[Exercise data — start]

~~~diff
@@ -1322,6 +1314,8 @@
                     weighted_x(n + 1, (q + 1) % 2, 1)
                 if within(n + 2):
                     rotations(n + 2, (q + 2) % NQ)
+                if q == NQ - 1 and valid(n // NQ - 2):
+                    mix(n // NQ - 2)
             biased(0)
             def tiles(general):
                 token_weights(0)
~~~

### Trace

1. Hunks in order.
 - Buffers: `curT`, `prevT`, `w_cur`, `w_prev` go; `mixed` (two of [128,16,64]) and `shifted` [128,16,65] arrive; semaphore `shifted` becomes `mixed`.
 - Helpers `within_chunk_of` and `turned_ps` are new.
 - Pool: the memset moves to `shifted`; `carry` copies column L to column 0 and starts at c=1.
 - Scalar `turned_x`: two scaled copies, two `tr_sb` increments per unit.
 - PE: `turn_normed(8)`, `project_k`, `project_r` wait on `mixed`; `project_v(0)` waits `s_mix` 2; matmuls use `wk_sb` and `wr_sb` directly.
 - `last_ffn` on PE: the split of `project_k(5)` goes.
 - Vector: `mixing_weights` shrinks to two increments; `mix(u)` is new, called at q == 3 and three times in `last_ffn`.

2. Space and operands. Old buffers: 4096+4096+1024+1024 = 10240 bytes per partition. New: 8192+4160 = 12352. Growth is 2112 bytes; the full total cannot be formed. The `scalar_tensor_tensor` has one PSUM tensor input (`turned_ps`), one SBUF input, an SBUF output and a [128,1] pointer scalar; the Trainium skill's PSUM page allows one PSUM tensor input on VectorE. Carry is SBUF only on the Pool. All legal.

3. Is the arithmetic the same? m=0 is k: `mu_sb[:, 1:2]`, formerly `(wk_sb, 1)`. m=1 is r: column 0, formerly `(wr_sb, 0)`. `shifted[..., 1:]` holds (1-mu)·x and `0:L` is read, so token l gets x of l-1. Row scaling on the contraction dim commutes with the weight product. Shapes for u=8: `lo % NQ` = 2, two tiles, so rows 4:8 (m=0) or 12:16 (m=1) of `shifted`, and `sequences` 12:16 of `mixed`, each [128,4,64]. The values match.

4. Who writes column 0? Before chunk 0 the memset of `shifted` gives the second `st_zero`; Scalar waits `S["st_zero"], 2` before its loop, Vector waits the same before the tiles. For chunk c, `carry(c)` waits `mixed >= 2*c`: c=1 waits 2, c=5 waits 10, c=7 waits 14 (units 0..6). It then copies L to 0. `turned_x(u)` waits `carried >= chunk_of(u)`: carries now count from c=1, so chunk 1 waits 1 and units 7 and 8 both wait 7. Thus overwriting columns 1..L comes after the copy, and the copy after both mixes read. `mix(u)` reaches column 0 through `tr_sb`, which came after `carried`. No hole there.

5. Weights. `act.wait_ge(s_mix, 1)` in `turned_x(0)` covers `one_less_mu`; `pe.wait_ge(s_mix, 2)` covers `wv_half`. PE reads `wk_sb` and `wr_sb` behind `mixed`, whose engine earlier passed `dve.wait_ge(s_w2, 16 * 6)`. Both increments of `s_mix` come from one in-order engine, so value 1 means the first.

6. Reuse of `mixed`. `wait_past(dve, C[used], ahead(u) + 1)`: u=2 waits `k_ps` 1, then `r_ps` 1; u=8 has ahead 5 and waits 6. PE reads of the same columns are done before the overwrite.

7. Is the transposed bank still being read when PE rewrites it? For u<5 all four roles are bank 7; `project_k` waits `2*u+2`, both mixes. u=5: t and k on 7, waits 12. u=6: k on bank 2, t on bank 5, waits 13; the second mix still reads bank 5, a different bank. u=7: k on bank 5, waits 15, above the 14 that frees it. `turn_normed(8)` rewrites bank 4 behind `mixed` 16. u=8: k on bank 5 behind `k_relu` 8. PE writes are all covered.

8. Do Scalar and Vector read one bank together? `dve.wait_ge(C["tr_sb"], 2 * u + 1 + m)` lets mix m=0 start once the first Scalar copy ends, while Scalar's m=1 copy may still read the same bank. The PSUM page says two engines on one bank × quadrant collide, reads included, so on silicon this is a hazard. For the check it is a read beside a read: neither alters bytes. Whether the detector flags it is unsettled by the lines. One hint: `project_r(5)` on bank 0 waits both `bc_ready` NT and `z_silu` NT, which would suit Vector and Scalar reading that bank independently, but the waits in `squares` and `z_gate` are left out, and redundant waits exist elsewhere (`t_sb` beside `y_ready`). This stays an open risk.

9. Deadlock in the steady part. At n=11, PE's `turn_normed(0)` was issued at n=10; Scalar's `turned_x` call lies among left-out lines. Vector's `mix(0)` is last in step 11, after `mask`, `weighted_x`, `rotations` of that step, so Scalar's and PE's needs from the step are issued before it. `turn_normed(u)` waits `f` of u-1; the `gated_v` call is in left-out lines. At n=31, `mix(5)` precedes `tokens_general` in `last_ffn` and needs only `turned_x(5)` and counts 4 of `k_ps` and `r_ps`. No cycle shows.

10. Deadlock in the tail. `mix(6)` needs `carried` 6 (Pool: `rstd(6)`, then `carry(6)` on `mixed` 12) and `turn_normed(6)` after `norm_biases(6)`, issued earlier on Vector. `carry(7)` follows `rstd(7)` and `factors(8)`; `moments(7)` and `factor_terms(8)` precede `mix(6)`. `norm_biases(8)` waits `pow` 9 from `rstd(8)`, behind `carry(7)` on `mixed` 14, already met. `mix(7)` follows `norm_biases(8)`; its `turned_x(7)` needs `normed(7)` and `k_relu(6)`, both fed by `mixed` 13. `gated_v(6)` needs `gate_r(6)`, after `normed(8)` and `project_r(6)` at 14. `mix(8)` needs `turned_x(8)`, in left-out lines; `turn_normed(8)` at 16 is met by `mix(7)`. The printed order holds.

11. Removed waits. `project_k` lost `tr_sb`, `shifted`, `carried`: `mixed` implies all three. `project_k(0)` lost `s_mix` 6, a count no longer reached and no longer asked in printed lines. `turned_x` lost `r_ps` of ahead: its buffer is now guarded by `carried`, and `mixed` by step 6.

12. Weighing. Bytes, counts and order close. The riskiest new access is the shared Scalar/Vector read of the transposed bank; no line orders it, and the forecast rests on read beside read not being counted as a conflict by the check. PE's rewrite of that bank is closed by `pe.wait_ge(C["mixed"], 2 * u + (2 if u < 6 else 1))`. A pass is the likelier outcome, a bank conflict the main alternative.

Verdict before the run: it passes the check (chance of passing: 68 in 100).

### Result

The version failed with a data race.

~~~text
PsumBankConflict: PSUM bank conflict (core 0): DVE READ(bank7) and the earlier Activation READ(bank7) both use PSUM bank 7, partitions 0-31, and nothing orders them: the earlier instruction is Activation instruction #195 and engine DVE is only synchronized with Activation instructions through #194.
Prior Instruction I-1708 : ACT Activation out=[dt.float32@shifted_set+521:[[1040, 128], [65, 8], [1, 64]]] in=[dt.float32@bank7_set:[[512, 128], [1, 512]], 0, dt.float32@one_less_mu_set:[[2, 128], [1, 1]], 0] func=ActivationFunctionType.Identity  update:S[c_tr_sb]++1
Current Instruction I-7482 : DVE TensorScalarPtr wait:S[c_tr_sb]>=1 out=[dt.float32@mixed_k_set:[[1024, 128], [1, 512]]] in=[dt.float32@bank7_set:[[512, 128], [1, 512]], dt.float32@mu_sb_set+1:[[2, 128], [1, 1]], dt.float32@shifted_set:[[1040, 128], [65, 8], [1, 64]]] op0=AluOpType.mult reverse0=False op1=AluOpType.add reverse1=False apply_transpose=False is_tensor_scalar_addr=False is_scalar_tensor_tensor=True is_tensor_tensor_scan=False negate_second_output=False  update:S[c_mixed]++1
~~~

[Exercise data — finish]
[Exercise data — start]

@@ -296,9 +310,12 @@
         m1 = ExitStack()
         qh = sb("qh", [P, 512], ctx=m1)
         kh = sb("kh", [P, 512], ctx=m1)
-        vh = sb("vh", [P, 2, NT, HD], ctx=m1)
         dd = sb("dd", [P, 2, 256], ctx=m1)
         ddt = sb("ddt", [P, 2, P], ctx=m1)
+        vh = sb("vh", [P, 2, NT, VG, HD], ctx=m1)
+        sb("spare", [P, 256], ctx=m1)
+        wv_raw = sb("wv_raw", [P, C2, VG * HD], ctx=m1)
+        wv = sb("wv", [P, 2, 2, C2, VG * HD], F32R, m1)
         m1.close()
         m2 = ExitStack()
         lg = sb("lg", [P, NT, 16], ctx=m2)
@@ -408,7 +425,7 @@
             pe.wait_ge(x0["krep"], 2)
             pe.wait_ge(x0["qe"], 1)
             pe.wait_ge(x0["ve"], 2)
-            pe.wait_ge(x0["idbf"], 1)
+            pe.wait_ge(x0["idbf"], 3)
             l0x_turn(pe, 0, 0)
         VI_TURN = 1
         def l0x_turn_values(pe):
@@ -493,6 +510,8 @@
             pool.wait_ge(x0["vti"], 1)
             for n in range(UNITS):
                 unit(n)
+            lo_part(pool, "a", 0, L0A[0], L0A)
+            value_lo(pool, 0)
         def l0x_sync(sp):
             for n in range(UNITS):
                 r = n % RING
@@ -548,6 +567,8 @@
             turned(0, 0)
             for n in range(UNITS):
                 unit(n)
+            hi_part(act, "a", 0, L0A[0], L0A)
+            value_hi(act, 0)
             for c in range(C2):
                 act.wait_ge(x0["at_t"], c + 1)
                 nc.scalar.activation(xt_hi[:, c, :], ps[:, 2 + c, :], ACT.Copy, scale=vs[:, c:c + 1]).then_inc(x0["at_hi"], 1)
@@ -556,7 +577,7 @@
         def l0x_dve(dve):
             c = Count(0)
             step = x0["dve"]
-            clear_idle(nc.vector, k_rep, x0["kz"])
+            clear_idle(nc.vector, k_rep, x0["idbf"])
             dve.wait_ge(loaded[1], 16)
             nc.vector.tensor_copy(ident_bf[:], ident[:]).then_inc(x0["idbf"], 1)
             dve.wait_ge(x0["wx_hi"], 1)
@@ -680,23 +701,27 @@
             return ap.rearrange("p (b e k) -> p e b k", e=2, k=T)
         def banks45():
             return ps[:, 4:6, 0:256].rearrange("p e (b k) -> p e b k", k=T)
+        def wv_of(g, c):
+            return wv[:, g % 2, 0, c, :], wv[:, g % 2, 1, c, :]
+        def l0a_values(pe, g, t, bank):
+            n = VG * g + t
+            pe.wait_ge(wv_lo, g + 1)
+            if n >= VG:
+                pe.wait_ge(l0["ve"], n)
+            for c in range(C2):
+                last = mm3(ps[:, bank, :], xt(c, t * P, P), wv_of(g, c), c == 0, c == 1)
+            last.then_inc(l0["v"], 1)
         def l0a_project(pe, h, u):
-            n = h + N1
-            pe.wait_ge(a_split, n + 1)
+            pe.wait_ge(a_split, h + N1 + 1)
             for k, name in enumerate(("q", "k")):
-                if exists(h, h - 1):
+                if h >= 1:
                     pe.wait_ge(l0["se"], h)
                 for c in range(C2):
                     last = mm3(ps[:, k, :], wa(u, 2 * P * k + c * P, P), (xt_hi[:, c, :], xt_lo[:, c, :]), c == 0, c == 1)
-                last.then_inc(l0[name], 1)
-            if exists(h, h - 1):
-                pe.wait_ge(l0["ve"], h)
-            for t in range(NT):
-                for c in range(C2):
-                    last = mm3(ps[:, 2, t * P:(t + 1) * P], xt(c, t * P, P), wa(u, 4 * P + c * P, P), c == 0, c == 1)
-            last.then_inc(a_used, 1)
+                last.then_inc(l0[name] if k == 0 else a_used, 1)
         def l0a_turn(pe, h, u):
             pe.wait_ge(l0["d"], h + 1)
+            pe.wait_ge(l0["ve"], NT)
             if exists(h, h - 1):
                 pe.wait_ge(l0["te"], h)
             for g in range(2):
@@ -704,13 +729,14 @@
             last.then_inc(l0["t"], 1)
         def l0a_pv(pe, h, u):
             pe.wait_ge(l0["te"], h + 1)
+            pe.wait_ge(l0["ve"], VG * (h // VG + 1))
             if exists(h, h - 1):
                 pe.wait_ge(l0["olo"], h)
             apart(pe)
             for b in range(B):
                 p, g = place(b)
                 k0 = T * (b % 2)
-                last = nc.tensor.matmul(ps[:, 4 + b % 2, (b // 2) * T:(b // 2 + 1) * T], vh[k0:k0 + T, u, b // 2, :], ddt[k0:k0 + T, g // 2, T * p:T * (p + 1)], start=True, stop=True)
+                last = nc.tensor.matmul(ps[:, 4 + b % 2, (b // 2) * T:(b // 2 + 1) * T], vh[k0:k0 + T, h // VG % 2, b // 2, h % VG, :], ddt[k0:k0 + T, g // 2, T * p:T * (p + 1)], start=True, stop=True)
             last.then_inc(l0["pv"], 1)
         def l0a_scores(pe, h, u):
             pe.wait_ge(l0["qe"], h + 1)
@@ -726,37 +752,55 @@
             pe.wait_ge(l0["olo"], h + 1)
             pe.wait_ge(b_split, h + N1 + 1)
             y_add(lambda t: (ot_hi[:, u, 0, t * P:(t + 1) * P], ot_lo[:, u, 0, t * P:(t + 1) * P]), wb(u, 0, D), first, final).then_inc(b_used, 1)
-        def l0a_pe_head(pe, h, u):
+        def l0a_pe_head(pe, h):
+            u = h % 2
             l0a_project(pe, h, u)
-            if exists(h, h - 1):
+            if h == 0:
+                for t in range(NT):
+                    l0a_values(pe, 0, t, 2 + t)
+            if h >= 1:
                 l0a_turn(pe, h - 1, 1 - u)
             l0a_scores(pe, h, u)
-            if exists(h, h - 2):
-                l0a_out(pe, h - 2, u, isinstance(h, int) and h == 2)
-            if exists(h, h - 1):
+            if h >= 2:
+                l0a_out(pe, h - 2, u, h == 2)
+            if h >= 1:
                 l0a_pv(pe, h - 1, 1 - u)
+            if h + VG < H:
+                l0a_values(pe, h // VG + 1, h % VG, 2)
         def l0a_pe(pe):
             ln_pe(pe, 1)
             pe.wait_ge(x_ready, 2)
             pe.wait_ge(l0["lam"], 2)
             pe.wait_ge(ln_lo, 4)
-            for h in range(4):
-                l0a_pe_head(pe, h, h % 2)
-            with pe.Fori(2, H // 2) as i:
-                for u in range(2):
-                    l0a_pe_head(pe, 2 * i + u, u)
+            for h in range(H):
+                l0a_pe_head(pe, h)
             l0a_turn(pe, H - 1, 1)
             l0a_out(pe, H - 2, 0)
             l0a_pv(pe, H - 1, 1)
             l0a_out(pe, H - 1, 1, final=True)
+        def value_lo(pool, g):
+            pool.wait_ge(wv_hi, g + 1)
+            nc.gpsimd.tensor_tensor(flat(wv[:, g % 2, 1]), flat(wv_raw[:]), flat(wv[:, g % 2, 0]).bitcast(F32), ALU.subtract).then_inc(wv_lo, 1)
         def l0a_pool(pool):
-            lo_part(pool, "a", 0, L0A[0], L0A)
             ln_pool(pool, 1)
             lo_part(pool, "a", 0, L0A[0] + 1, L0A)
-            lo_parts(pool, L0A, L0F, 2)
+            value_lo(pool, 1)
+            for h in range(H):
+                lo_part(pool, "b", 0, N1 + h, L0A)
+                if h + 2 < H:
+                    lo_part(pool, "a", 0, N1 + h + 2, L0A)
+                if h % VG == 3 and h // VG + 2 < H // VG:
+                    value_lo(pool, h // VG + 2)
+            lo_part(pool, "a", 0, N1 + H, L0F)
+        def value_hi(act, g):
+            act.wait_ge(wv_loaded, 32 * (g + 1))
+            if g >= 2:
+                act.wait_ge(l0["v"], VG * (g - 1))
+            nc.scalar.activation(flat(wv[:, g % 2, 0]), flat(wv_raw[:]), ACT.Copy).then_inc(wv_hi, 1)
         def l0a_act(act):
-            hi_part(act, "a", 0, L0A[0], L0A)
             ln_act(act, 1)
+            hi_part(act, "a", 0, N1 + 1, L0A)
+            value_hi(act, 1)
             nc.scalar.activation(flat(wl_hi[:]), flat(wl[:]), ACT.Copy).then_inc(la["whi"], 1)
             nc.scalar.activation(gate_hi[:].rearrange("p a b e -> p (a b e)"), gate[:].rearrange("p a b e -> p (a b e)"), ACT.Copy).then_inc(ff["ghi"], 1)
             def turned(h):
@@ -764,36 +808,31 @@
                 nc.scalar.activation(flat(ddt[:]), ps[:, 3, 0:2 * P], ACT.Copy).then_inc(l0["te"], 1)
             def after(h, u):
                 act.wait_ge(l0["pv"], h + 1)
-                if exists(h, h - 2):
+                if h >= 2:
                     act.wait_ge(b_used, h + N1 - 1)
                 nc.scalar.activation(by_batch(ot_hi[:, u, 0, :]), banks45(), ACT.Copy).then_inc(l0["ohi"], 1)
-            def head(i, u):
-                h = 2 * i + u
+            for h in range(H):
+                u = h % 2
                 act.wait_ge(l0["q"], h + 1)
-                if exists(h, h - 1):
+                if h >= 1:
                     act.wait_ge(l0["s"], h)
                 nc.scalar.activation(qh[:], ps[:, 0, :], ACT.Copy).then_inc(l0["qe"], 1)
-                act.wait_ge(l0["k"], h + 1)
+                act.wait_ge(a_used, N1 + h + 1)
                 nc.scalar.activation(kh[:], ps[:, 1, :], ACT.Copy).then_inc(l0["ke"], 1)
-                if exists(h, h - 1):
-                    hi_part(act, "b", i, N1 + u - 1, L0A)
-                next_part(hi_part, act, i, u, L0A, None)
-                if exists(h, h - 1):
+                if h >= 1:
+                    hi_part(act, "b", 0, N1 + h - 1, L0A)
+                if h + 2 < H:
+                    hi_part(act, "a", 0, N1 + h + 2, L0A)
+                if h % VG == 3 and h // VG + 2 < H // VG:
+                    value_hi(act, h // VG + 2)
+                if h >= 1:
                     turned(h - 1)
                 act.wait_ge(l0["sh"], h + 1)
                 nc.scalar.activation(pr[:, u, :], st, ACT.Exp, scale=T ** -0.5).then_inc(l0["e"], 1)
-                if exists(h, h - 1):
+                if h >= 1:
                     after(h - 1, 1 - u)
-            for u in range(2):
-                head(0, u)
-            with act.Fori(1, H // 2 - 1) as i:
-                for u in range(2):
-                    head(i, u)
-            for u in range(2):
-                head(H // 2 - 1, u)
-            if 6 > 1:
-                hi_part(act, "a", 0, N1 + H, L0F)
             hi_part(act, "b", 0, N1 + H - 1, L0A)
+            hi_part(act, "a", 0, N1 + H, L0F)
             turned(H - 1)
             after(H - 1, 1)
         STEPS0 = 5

[Exercise data — finish]
[Exercise data — start]

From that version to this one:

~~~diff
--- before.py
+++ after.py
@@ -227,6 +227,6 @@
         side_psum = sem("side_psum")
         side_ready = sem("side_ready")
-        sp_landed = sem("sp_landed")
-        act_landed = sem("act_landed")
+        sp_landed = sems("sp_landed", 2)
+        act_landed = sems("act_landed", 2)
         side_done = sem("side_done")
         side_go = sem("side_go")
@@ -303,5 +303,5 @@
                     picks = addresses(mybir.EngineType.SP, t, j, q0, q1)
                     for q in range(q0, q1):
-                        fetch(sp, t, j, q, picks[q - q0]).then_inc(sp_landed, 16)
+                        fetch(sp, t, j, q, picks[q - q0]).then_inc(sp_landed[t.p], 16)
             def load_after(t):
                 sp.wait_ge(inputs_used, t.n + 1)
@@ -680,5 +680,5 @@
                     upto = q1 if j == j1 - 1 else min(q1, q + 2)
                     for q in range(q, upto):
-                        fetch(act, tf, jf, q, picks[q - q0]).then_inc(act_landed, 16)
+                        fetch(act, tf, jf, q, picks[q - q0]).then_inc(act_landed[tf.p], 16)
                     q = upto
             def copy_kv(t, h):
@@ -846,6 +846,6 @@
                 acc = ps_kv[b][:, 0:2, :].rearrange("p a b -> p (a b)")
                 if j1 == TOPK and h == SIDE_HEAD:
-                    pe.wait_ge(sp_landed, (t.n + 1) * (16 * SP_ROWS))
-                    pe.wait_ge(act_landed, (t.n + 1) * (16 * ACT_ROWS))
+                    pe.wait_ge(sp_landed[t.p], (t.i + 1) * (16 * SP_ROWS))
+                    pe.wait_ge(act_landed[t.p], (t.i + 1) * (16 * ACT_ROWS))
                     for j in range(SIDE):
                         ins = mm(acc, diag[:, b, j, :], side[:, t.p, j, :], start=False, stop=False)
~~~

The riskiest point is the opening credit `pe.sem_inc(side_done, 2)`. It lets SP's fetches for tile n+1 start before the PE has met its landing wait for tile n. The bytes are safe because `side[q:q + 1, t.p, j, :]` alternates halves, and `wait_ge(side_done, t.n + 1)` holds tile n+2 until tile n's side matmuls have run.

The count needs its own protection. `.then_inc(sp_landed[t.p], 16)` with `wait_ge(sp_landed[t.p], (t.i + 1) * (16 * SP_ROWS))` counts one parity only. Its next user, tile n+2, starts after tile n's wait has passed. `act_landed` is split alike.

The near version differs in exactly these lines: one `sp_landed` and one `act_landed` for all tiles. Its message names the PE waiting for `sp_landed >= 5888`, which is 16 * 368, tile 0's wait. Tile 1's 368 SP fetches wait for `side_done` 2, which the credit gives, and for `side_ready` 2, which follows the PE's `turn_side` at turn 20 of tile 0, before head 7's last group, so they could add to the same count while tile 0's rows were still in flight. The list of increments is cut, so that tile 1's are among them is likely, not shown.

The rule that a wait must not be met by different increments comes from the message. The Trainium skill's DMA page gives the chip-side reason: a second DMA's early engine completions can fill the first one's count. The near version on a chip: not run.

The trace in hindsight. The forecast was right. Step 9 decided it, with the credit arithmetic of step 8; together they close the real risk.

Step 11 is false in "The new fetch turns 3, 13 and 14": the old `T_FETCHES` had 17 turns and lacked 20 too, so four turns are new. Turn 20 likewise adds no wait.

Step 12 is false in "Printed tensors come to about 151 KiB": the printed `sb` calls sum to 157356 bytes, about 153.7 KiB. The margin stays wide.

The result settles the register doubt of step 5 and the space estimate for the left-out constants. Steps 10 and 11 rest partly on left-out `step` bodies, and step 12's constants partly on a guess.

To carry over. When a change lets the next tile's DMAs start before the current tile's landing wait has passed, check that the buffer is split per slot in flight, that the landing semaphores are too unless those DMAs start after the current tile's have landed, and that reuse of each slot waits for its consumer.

[Exercise data — finish]

• **Problem details**:
Using the records above, report how many lines include "carried", with no words around the number.

• **Response**:
3